Ghana built its anti-corruption architecture slowly and at considerable political cost. The Office of the Special Prosecutor was created in 2017 after years of public pressure for an independent prosecutorial body capable of pursuing politically exposed persons without the conflicts of interest inherent in the Attorney-General’s office.
The Economic and Organised Crime Office was established years earlier under Act 804 as the country’s primary instrument against financial crime. The Commission on Human Rights and Administrative Justice, rooted in the 1992 Constitution, has carried the anti-corruption mandate since the democratic transition. Together, these institutions represent the accumulated legislative and political investment of three decades of democratic governance in Ghana.
In the space of a few weeks in April and May 2026, that architecture has come under simultaneous judicial and constitutional pressure that threatens to reduce it from a functioning system of accountability to a formally impressive but practically defanged structure. On 15 April 2026, a High Court division declared the OSP’s independent prosecutorial mandate void, directing the Attorney-General to take over its cases.

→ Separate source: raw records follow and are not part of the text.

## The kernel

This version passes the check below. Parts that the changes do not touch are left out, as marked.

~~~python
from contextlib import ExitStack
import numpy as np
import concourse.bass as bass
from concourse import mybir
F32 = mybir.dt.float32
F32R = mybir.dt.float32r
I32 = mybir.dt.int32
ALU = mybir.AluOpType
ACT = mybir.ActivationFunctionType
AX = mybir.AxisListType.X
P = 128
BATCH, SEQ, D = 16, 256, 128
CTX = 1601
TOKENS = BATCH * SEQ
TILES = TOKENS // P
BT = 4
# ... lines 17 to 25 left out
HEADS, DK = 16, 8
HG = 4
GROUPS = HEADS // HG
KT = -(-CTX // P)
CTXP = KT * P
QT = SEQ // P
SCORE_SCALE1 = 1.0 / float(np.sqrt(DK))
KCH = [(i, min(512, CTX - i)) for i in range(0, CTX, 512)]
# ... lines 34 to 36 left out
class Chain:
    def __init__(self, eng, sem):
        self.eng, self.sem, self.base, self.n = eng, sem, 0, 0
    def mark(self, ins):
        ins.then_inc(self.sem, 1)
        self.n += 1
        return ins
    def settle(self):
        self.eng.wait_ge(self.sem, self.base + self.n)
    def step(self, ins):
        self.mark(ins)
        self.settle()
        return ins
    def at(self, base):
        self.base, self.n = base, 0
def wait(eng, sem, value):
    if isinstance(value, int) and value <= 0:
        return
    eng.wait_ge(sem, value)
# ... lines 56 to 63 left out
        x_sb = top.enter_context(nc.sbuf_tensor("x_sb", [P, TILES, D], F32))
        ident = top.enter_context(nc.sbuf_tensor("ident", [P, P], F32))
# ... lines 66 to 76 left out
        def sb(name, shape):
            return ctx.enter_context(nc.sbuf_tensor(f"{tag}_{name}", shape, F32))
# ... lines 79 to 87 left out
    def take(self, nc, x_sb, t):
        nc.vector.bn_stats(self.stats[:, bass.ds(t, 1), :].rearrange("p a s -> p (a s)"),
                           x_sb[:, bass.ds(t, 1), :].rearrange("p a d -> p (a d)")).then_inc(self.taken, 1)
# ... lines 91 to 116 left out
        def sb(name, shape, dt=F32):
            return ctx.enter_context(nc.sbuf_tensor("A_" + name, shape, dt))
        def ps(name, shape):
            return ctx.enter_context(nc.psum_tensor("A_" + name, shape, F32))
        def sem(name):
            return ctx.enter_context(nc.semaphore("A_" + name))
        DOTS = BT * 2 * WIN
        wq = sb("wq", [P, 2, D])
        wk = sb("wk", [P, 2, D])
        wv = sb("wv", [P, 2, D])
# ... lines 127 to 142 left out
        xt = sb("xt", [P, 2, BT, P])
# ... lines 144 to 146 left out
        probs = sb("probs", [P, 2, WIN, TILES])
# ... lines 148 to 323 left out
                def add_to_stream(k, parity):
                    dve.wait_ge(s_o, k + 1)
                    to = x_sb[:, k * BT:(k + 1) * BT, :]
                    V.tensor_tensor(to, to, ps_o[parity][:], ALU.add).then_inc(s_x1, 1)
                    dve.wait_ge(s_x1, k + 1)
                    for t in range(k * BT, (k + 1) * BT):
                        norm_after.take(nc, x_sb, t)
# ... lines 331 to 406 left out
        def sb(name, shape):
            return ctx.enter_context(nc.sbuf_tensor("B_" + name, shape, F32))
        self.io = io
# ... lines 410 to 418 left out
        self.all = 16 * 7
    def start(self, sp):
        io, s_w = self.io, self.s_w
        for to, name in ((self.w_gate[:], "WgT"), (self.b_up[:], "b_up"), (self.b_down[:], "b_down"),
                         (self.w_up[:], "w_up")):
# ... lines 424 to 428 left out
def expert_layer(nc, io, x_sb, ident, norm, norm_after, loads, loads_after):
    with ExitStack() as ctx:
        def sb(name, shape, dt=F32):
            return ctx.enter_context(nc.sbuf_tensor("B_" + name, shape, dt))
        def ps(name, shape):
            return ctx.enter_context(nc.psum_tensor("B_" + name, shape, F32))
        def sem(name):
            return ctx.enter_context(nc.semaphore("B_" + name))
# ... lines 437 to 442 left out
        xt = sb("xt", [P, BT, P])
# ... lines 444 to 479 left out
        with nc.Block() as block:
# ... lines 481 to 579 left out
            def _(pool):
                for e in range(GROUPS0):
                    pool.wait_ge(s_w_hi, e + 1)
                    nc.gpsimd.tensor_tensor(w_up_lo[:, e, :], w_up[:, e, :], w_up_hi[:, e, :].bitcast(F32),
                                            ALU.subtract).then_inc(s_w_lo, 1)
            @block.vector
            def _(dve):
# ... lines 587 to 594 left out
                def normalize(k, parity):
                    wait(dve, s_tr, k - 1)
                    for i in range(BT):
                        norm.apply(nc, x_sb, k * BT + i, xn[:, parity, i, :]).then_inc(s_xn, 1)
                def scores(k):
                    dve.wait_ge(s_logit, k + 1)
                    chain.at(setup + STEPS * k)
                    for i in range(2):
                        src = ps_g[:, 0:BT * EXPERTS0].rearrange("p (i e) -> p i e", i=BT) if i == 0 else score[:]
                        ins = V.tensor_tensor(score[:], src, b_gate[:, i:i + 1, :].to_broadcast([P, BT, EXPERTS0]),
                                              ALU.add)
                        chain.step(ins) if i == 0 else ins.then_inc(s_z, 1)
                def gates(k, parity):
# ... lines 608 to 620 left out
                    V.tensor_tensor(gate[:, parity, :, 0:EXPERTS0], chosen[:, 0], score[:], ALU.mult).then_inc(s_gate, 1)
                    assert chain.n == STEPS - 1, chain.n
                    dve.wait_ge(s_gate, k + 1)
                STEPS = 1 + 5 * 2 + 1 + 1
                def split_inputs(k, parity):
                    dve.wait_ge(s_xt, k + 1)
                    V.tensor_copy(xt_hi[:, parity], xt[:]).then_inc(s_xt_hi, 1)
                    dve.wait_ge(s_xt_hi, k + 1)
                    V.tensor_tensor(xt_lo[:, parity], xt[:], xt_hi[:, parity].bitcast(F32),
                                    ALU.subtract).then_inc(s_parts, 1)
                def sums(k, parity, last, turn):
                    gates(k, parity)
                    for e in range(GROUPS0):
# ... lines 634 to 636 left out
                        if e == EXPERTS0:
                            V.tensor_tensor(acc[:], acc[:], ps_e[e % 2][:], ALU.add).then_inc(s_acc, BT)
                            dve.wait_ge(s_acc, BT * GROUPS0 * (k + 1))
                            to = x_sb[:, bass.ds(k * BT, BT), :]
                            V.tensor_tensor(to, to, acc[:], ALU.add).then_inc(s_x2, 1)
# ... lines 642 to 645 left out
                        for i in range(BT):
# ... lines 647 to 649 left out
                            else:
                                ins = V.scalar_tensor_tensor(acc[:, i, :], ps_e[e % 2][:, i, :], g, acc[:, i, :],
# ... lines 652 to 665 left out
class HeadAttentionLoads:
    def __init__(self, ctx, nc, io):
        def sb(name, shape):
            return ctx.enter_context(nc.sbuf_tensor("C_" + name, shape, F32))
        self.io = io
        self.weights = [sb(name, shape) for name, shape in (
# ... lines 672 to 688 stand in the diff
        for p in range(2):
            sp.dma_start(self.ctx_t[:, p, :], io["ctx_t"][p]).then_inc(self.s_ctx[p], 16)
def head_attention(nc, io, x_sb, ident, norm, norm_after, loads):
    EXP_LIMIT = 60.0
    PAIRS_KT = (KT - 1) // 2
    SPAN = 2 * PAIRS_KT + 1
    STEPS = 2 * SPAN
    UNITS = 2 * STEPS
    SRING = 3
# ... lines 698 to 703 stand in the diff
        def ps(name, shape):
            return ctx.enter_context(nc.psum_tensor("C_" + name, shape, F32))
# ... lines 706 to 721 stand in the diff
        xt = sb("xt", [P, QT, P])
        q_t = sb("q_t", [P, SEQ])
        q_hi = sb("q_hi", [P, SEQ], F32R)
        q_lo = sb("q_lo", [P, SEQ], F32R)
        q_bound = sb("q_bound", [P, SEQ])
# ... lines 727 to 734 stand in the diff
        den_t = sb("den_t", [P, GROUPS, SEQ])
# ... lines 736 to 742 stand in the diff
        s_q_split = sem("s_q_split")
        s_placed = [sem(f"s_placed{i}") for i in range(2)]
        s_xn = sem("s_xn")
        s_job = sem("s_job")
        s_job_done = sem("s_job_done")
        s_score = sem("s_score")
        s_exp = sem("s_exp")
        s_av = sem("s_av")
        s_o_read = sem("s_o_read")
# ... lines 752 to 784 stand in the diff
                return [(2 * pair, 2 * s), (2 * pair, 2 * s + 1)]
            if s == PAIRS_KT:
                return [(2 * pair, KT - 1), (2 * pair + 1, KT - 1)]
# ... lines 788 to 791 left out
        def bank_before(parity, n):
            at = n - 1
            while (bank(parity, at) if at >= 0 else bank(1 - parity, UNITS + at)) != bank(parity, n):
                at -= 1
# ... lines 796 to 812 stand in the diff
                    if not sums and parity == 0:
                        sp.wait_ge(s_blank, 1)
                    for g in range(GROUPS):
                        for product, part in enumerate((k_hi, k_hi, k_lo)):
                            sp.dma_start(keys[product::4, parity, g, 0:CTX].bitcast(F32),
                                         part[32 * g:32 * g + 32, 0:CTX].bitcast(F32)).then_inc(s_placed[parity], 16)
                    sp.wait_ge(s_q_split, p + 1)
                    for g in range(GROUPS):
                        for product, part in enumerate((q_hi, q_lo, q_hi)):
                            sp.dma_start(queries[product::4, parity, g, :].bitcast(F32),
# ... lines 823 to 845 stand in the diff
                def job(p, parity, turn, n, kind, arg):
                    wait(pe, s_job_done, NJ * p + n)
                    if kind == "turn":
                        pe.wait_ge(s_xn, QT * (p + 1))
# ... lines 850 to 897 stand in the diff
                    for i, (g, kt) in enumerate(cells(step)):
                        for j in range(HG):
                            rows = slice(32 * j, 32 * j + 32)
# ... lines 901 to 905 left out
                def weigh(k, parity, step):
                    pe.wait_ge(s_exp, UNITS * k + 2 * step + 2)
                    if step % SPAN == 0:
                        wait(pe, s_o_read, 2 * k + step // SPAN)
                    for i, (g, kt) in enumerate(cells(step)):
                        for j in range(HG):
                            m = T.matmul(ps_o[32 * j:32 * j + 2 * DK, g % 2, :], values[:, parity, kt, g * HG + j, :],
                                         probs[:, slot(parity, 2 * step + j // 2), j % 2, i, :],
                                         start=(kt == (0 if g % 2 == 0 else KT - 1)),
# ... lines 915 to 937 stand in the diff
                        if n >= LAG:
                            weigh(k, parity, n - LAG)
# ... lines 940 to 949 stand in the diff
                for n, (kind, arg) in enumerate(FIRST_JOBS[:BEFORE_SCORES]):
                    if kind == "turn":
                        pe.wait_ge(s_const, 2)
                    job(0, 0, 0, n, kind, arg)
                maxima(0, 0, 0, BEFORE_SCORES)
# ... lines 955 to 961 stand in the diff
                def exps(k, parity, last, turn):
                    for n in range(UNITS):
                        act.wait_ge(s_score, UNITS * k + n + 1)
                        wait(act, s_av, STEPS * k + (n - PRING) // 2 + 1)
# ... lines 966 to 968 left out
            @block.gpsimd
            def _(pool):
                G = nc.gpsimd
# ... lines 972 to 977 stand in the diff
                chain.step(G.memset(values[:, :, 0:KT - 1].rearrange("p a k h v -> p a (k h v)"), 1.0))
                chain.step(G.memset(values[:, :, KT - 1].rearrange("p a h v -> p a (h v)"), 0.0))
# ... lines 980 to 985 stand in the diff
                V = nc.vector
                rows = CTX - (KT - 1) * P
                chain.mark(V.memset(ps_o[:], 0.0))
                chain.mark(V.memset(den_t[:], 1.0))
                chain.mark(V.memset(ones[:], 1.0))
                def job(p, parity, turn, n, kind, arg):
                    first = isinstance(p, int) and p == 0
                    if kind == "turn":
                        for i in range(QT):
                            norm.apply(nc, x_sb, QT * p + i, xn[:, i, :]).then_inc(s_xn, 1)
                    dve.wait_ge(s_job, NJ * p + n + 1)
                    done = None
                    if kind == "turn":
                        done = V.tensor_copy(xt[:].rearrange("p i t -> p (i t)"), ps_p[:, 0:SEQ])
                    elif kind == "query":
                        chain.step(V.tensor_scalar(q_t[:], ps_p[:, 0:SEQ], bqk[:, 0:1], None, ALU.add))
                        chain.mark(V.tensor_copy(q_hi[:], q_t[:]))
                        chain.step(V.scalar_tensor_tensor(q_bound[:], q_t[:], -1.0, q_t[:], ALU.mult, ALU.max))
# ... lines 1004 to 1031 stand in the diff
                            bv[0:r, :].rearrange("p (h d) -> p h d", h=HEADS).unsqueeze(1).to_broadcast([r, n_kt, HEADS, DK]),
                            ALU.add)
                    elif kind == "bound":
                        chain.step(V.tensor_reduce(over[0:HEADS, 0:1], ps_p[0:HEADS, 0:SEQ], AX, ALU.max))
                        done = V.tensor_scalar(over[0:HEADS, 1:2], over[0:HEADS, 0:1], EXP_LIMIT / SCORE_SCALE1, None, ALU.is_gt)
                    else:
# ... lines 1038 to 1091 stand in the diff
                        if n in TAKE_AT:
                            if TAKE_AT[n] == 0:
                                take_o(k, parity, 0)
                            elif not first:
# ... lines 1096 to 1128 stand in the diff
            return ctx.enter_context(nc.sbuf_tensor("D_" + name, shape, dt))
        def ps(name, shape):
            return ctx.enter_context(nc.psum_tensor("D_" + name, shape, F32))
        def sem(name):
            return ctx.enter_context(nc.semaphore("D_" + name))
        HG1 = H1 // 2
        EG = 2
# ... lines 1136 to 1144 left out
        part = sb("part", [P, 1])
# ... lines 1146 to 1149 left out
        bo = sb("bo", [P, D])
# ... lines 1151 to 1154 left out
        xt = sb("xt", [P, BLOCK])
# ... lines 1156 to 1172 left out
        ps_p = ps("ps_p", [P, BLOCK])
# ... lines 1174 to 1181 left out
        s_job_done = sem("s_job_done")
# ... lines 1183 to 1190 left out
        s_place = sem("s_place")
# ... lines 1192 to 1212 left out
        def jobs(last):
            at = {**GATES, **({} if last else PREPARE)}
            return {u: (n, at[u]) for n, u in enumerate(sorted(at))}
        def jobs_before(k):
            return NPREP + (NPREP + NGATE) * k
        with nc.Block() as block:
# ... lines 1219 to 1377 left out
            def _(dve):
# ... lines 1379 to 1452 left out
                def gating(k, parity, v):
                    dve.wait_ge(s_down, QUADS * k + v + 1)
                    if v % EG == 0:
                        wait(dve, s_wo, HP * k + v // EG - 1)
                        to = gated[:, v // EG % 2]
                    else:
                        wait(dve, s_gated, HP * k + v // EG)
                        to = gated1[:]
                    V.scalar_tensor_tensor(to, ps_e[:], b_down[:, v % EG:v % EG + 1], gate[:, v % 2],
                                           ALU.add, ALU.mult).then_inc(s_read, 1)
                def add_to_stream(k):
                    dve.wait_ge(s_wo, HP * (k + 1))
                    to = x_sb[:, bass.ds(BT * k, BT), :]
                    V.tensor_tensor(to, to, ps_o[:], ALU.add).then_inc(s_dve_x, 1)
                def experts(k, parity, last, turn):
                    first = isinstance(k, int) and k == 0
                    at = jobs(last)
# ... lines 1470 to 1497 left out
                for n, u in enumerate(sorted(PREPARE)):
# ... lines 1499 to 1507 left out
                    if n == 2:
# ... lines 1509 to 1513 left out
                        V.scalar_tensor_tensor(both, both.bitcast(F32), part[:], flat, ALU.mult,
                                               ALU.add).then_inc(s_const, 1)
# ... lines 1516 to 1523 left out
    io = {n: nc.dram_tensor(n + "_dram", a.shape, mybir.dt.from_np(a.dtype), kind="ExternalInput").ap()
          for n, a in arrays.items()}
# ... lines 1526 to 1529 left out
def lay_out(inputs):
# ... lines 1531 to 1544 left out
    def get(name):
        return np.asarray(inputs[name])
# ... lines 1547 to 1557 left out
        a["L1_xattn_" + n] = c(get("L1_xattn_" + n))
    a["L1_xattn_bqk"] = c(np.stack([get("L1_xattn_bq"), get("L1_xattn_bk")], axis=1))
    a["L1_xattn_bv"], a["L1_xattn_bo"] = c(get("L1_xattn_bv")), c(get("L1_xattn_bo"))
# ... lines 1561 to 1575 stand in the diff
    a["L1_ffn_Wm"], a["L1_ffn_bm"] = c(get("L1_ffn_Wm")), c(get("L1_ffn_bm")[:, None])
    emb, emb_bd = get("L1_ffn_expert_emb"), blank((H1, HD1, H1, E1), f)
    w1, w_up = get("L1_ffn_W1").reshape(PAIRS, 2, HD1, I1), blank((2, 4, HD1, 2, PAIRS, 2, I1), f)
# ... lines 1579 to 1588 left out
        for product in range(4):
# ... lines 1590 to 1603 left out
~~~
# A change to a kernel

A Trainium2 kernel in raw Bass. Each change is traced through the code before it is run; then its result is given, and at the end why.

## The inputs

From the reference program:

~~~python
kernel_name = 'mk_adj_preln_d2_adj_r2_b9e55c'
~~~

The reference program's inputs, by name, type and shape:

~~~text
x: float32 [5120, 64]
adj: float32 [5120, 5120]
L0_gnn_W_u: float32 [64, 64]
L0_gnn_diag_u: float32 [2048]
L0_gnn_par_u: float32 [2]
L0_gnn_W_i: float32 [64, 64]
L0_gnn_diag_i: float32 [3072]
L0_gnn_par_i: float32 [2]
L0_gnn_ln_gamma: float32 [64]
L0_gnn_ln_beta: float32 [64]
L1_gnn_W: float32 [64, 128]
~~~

On 29 April 2026, a separate High Court ruling expunged an EOCO lawyer from the prosecution team in the high-profile NAFCO Buffer Stock case on the grounds that the Attorney-General’s authorisation had not been sufficiently demonstrated. The Supreme Court, meanwhile, has before it a constitutional challenge filed in December 2025 that directly questions the validity of the prosecutorial provisions in the OSP Act.
The question before Ghana is not merely a constitutional technicality about prosecutorial authority. It is a fundamental question about whether the country’s anti-corruption framework will function as a genuine check on executive power or as a formal institution whose most sensitive cases can be slowed, transferred, and diluted at will. The Supreme Court’s forthcoming ruling may determine the answer for a generation.
How the Prosecutorial Architecture Was Designed
To understand why the current judicial challenges matter, it is necessary to understand why Parliament created the OSP and EOCO in the first place. Article 88 of the 1992 Constitution vests prosecutorial authority in the Attorney-General, who is simultaneously a Cabinet minister appointed by and serving at the pleasure of the President. This creates a structural conflict: the officer constitutionally responsible for prosecuting corruption is also a political appointee of the executive, whose allies may be the subject of prosecution.
Parliament recognised this problem and addressed it by creating arm’s-length institutions whose enabling legislation delegated prosecutorial authority from the Attorney-General to specialist bodies operating with operational independence. The OSP Act 2017 and EOCO Act 804 were legislative attempts to preserve the constitutional framework whilst creating the institutional distance necessary for the credible prosecution of politically exposed persons. The design was imperfect — no legislative design is perfect — but the intent was clear, and the rationale was sound.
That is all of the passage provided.